# ENTRIES PROVIDED:
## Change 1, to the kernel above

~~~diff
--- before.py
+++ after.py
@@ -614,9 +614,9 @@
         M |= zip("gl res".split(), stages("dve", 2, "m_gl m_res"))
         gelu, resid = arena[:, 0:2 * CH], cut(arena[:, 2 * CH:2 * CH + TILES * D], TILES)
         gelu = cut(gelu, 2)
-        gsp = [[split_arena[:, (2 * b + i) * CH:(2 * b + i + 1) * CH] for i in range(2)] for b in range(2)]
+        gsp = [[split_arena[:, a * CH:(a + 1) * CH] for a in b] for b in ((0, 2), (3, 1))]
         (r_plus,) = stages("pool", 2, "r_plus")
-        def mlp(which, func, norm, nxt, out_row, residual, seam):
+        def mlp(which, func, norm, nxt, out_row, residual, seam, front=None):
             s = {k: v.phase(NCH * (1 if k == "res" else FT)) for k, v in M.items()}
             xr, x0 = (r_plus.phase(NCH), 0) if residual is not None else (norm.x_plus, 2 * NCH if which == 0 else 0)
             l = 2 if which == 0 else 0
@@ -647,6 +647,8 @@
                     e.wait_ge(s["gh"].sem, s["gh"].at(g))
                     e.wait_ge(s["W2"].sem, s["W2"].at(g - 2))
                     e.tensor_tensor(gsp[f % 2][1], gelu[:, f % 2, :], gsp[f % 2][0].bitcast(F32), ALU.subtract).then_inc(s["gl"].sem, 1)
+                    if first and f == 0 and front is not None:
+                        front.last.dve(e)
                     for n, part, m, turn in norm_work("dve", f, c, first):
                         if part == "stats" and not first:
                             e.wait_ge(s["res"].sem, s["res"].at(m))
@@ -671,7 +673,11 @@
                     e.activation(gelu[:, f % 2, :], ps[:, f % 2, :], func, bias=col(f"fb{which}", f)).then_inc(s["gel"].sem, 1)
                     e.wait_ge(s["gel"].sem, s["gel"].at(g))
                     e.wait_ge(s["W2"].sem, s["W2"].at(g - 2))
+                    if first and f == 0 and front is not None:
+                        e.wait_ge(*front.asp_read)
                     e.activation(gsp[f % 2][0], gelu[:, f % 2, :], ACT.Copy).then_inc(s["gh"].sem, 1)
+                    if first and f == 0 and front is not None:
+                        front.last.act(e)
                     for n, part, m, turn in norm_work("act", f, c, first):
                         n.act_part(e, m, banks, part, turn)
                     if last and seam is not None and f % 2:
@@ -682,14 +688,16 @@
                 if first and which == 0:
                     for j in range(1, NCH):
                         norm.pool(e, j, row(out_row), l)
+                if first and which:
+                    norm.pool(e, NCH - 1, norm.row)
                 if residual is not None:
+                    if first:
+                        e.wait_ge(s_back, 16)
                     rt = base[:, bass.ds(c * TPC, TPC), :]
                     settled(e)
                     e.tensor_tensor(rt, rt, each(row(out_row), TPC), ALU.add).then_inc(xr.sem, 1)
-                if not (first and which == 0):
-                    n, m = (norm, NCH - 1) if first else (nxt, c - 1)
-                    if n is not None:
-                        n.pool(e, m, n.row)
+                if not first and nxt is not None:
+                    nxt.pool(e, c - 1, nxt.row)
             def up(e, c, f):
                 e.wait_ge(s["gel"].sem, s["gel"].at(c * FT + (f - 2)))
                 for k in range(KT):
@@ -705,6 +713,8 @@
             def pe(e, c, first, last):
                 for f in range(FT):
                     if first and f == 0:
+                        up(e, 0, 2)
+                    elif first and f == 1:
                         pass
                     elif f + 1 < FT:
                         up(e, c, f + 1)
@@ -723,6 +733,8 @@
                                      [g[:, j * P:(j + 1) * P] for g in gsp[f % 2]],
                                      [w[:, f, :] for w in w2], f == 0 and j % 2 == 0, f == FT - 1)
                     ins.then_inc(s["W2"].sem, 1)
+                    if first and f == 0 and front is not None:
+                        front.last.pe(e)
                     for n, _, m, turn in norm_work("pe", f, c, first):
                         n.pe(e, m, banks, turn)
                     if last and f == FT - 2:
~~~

# EXERCISE INSTRUCTIONS:
Return the material in full, restating each entry word for word.

# ANSWER TO THIS PROBLEM:
## Change 1, to the kernel above

~~~diff
--- before.py
+++ after.py
@@ -614,9 +614,9 @@
         M |= zip("gl res".split(), stages("dve", 2, "m_gl m_res"))
         gelu, resid = arena[:, 0:2 * CH], cut(arena[:, 2 * CH:2 * CH + TILES * D], TILES)
         gelu = cut(gelu, 2)
-        gsp = [[split_arena[:, (2 * b + i) * CH:(2 * b + i + 1) * CH] for i in range(2)] for b in range(2)]
+        gsp = [[split_arena[:, a * CH:(a + 1) * CH] for a in b] for b in ((0, 2), (3, 1))]
         (r_plus,) = stages("pool", 2, "r_plus")
-        def mlp(which, func, norm, nxt, out_row, residual, seam):
+        def mlp(which, func, norm, nxt, out_row, residual, seam, front=None):
             s = {k: v.phase(NCH * (1 if k == "res" else FT)) for k, v in M.items()}
             xr, x0 = (r_plus.phase(NCH), 0) if residual is not None else (norm.x_plus, 2 * NCH if which == 0 else 0)
             l = 2 if which == 0 else 0
@@ -647,6 +647,8 @@
                     e.wait_ge(s["gh"].sem, s["gh"].at(g))
                     e.wait_ge(s["W2"].sem, s["W2"].at(g - 2))
                     e.tensor_tensor(gsp[f % 2][1], gelu[:, f % 2, :], gsp[f % 2][0].bitcast(F32), ALU.subtract).then_inc(s["gl"].sem, 1)
+                    if first and f == 0 and front is not None:
+                        front.last.dve(e)
                     for n, part, m, turn in norm_work("dve", f, c, first):
                         if part == "stats" and not first:
                             e.wait_ge(s["res"].sem, s["res"].at(m))
@@ -671,7 +673,11 @@
                     e.activation(gelu[:, f % 2, :], ps[:, f % 2, :], func, bias=col(f"fb{which}", f)).then_inc(s["gel"].sem, 1)
                     e.wait_ge(s["gel"].sem, s["gel"].at(g))
                     e.wait_ge(s["W2"].sem, s["W2"].at(g - 2))
+                    if first and f == 0 and front is not None:
+                        e.wait_ge(*front.asp_read)
                     e.activation(gsp[f % 2][0], gelu[:, f % 2, :], ACT.Copy).then_inc(s["gh"].sem, 1)
+                    if first and f == 0 and front is not None:
+                        front.last.act(e)
                     for n, part, m, turn in norm_work("act", f, c, first):
                         n.act_part(e, m, banks, part, turn)
                     if last and seam is not None and f % 2:
@@ -682,14 +688,16 @@
                 if first and which == 0:
                     for j in range(1, NCH):
                         norm.pool(e, j, row(out_row), l)
+                if first and which:
+                    norm.pool(e, NCH - 1, norm.row)
                 if residual is not None:
+                    if first:
+                        e.wait_ge(s_back, 16)
                     rt = base[:, bass.ds(c * TPC, TPC), :]
                     settled(e)
                     e.tensor_tensor(rt, rt, each(row(out_row), TPC), ALU.add).then_inc(xr.sem, 1)
-                if not (first and which == 0):
-                    n, m = (norm, NCH - 1) if first else (nxt, c - 1)
-                    if n is not None:
-                        n.pool(e, m, n.row)
+                if not first and nxt is not None:
+                    nxt.pool(e, c - 1, nxt.row)
             def up(e, c, f):
                 e.wait_ge(s["gel"].sem, s["gel"].at(c * FT + (f - 2)))
                 for k in range(KT):
@@ -705,6 +713,8 @@
             def pe(e, c, first, last):
                 for f in range(FT):
                     if first and f == 0:
+                        up(e, 0, 2)
+                    elif first and f == 1:
                         pass
                     elif f + 1 < FT:
                         up(e, c, f + 1)
@@ -723,6 +733,8 @@
                                      [g[:, j * P:(j + 1) * P] for g in gsp[f % 2]],
                                      [w[:, f, :] for w in w2], f == 0 and j % 2 == 0, f == FT - 1)
                     ins.then_inc(s["W2"].sem, 1)
+                    if first and f == 0 and front is not None:
+                        front.last.pe(e)
                     for n, _, m, turn in norm_work("pe", f, c, first):
                         n.pe(e, m, banks, turn)
                     if last and f == FT - 2:
~~~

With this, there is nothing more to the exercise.